The Nehari Problem for the Paley–Wiener Space of a Disc

Abstract

There is a bounded Hankel operator on the Paley–Wiener space of a disc in \({\mathbb {R}}^2\) which does not arise from a bounded symbol.

1 Introduction

Let \({\mathbb {D}}\) be the unit disc in \({\mathbb {R}}^2\). The Paley–Wiener space \({{\,\mathrm{PW}\,}}({\mathbb {D}})\) is the subspace of \(L^2({\mathbb {R}}^2)\) comprised of functions f whose Fourier transforms \({\widehat{f}}\) are supported in \(\overline{{\mathbb {D}}}\). For a tempered distribution \(\varphi \), we consider the Hankel operator \({\mathbf {H}}_\varphi \) defined by the equation

$$\begin{aligned} \widehat{{\mathbf {H}}_\varphi f}(\eta ) = \int _{{\mathbb {D}}} {\widehat{f}}(\xi ) {\widehat{\varphi }}(\xi +\eta )\,\mathrm{d}\xi , \qquad \eta \in {\mathbb {D}}, \end{aligned}$$

(1)

on the dense subset of \({{\,\mathrm{PW}\,}}({\mathbb {D}})\) comprised of functions f such that \({\widehat{f}}\) is smooth and compactly supported in \({\mathbb {D}}\).

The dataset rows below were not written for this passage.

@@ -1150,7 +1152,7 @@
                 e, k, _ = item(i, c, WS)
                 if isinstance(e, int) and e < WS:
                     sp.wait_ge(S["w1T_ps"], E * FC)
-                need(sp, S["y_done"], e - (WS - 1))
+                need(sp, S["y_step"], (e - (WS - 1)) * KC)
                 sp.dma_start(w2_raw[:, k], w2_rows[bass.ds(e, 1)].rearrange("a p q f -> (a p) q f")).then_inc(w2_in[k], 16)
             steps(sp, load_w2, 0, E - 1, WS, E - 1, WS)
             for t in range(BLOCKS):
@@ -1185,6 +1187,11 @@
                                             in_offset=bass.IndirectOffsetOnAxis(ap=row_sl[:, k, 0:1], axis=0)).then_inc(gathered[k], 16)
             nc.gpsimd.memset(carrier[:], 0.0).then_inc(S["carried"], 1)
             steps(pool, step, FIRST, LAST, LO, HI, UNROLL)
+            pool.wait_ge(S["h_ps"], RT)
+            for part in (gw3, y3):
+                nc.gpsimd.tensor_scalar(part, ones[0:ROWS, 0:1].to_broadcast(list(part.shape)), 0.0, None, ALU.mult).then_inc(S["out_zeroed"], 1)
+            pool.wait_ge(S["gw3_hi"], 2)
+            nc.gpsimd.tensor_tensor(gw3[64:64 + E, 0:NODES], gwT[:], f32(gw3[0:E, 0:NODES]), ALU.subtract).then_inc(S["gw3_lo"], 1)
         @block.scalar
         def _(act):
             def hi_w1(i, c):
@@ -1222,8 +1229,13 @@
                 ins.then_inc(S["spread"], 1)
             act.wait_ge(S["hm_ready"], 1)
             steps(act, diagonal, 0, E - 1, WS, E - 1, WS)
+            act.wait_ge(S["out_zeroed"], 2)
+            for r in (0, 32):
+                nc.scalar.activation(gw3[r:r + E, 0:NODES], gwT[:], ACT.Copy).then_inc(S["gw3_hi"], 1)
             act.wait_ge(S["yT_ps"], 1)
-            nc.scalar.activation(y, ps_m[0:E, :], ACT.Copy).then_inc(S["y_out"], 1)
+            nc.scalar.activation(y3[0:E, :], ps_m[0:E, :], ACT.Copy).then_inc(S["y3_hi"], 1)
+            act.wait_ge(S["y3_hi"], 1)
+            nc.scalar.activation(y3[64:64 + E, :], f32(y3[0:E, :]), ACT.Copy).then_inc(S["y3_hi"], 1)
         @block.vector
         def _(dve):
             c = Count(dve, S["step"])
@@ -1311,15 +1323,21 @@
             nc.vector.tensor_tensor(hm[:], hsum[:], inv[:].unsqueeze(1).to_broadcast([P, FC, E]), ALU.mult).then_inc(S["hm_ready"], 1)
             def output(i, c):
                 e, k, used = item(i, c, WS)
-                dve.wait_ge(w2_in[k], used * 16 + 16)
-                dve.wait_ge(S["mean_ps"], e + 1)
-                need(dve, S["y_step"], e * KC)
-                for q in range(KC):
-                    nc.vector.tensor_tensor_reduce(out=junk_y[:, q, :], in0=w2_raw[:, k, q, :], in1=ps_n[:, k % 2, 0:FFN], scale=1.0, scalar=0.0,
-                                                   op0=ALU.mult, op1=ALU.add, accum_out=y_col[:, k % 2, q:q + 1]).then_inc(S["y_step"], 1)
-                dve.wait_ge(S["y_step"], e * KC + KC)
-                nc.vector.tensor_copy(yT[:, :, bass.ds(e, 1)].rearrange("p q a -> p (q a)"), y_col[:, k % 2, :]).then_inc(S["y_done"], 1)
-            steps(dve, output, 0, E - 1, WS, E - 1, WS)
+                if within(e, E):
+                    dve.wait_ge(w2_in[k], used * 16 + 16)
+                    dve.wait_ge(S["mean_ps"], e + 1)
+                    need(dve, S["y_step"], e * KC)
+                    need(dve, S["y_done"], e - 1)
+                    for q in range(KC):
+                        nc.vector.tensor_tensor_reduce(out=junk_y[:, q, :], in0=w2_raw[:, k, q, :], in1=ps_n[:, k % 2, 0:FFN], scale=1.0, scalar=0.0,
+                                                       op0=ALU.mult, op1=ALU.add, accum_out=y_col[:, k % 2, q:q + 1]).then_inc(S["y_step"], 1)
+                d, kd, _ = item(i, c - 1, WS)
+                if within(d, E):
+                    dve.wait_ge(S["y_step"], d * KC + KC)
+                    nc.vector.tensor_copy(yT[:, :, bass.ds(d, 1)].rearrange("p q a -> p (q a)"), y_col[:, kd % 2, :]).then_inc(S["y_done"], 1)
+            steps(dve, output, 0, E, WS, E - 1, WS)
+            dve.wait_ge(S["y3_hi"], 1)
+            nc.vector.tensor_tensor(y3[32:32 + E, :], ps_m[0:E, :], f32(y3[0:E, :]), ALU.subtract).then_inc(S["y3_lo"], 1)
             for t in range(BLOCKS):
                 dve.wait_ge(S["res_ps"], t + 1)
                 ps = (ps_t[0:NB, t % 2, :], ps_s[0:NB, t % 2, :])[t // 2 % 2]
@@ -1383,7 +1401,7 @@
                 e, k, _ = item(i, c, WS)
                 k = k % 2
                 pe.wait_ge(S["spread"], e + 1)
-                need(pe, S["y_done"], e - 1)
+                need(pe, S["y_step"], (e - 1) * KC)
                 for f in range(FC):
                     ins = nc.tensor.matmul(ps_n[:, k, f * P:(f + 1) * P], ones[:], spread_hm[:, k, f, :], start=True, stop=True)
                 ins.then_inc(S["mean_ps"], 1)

We are interested in the characterization of the symbols \(\varphi \) such that \({\mathbf {H}}_\varphi \) extends by continuity to a bounded operator on \({{\,\mathrm{PW}\,}}({\mathbb {D}})\). If \(\varphi \) is in \(L^\infty ({\mathbb {R}}^2)\), then clearly

$$\begin{aligned} \Vert {\mathbf {H}}_\varphi f\Vert _2 \le \Vert f\Vert _2 \Vert \varphi \Vert _\infty . \end{aligned}$$

(2)

Since \(\xi +\eta \) is in \(2{\mathbb {D}}\) whenever \(\xi \) and \(\eta \) are in \({\mathbb {D}}\), \({\mathbf {H}}_\varphi = {\mathbf {H}}_\psi \) for any \(\psi \) such that the restrictions of \({\widehat{\psi }}\) and \({\widehat{\varphi }}\) to \(2{\mathbb {D}}\) coincide (as distributions in \(2{\mathbb {D}}\)). We thus find that

$$\begin{aligned} \Vert {\mathbf {H}}_\varphi \Vert \le \inf \big \{\Vert \psi \Vert _\infty \,:\, {\widehat{\psi }}\,\big |_{2{\mathbb {D}}} = {\widehat{\varphi }}\,\big |_{2{\mathbb {D}}}\big \}. \end{aligned}$$

(3)

We say that the Hankel operator \({\mathbf {H}}_\varphi \) has a bounded symbol if the quantity on the right hand side of (3) is finite. We have just demonstrated that if \({\mathbf {H}}_\varphi \) has a bounded symbol, then \({\mathbf {H}}_\varphi \) is bounded. We wish to explore the converse.

Question

Does every bounded Hankel operator on \({{\,\mathrm{PW}\,}}({\mathbb {D}})\) have a bounded symbol?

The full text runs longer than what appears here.